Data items
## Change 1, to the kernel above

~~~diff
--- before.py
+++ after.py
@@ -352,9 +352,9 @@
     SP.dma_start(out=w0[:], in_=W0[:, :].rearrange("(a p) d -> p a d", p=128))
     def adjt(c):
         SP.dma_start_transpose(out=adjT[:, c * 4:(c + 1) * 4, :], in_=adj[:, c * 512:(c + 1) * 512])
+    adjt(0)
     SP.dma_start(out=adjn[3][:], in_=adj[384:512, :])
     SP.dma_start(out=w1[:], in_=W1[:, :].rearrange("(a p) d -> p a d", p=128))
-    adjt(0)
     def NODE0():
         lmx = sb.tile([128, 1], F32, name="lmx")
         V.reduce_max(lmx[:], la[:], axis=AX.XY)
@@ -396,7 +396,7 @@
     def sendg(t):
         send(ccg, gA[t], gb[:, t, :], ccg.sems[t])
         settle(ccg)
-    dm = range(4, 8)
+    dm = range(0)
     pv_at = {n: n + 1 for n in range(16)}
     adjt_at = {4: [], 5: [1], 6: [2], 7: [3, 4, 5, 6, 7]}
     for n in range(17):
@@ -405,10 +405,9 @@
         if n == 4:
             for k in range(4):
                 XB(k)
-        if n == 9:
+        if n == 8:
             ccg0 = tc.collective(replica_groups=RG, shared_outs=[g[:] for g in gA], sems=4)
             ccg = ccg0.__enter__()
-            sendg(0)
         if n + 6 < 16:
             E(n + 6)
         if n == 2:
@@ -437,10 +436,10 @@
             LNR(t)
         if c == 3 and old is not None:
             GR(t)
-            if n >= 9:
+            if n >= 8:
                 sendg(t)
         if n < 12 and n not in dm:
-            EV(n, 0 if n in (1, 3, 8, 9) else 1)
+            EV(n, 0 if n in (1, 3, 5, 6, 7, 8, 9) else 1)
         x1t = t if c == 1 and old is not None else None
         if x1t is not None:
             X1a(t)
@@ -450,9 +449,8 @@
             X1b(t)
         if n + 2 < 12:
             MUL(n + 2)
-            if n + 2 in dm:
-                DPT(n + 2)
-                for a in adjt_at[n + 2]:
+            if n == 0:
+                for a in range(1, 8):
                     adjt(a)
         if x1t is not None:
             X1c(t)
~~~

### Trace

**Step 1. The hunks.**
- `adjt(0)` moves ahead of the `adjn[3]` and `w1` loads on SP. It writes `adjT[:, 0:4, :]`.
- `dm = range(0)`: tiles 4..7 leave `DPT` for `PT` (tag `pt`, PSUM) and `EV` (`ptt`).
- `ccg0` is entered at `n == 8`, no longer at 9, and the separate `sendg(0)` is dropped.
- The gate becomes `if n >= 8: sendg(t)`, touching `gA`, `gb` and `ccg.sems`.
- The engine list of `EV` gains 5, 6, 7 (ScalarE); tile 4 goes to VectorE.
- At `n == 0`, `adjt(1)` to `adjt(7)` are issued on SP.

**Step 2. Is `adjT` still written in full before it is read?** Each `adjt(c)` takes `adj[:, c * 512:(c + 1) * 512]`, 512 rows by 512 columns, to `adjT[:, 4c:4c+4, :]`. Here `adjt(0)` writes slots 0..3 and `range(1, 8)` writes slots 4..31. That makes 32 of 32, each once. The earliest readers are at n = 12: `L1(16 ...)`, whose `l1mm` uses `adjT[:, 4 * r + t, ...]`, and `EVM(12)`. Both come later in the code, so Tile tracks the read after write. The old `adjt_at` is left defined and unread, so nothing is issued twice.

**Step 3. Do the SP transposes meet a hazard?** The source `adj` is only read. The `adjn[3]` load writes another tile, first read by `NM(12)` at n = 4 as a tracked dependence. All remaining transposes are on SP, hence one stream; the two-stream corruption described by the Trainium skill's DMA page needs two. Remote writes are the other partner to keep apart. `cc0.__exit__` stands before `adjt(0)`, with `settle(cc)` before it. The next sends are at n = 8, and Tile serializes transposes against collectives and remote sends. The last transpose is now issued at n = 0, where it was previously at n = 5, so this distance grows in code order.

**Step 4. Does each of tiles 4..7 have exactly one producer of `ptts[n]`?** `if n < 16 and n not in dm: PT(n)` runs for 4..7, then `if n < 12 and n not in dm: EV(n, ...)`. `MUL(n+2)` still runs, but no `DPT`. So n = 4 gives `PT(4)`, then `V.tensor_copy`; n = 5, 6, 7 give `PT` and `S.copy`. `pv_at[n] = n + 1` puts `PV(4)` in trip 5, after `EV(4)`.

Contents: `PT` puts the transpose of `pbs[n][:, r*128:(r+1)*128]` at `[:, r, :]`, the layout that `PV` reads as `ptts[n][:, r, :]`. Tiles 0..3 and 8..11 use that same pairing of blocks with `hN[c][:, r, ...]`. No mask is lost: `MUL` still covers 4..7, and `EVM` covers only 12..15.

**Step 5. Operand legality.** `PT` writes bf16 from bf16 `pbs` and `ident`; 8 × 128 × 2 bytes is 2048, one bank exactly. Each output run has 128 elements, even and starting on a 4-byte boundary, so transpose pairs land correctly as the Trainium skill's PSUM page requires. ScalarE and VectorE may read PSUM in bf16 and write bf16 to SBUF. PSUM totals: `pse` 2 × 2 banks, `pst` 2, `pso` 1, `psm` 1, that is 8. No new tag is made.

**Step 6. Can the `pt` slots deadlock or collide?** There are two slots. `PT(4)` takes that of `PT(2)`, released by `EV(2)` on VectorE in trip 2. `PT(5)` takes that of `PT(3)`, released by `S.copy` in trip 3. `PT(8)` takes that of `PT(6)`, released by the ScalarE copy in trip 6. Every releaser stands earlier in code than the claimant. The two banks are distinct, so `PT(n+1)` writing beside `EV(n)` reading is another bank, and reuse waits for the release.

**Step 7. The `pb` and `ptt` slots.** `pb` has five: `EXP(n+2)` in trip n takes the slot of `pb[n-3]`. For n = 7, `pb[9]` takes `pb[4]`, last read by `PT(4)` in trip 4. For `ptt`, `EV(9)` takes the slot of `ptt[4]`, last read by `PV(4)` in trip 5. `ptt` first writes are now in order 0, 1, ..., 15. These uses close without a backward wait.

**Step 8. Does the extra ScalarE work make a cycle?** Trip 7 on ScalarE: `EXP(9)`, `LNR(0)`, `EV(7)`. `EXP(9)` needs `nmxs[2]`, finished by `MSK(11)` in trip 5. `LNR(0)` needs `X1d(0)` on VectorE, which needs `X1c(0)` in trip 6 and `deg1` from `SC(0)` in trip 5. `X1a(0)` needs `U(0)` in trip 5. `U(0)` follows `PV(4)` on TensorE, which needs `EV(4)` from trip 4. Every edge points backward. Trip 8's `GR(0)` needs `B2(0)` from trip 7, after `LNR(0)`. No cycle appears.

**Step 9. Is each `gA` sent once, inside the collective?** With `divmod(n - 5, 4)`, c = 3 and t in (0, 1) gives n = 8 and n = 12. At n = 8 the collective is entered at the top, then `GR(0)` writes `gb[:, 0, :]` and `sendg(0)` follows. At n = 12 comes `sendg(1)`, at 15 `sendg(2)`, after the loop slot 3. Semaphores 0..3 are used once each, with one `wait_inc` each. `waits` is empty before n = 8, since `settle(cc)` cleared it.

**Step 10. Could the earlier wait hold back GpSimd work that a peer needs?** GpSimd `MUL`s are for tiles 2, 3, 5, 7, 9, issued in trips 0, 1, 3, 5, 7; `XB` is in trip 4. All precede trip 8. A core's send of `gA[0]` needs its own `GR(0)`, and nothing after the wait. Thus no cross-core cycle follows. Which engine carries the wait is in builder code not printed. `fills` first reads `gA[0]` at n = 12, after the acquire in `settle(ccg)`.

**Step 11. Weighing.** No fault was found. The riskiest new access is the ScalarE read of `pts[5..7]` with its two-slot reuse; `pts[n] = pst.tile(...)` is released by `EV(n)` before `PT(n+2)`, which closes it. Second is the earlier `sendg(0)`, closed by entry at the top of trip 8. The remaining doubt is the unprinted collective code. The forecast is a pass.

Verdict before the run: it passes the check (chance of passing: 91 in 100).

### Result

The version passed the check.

WORK TO COMPLETE: Whenever a line in the entries above includes the word "page", pull that line out.

ANSWER TO THIS PROBLEM:
**Step 3. Do the SP transposes meet a hazard?** The source `adj` is only read. The `adjn[3]` load writes another tile, first read by `NM(12)` at n = 4 as a tracked dependence. All remaining transposes are on SP, hence one stream; the two-stream corruption described by the Trainium skill's DMA page needs two. Remote writes are the other partner to keep apart. `cc0.__exit__` stands before `adjt(0)`, with `settle(cc)` before it. The next sends are at n = 8, and Tile serializes transposes against collectives and remote sends. The last transpose is now issued at n = 0, where it was previously at n = 5, so this distance grows in code order.
**Step 5. Operand legality.** `PT` writes bf16 from bf16 `pbs` and `ident`; 8 × 128 × 2 bytes is 2048, one bank exactly. Each output run has 128 elements, even and starting on a 4-byte boundary, so transpose pairs land correctly as the Trainium skill's PSUM page requires. ScalarE and VectorE may read PSUM in bf16 and write bf16 to SBUF. PSUM totals: `pse` 2 × 2 banks, `pst` 2, `pso` 1, `psm` 1, that is 8. No new tag is made.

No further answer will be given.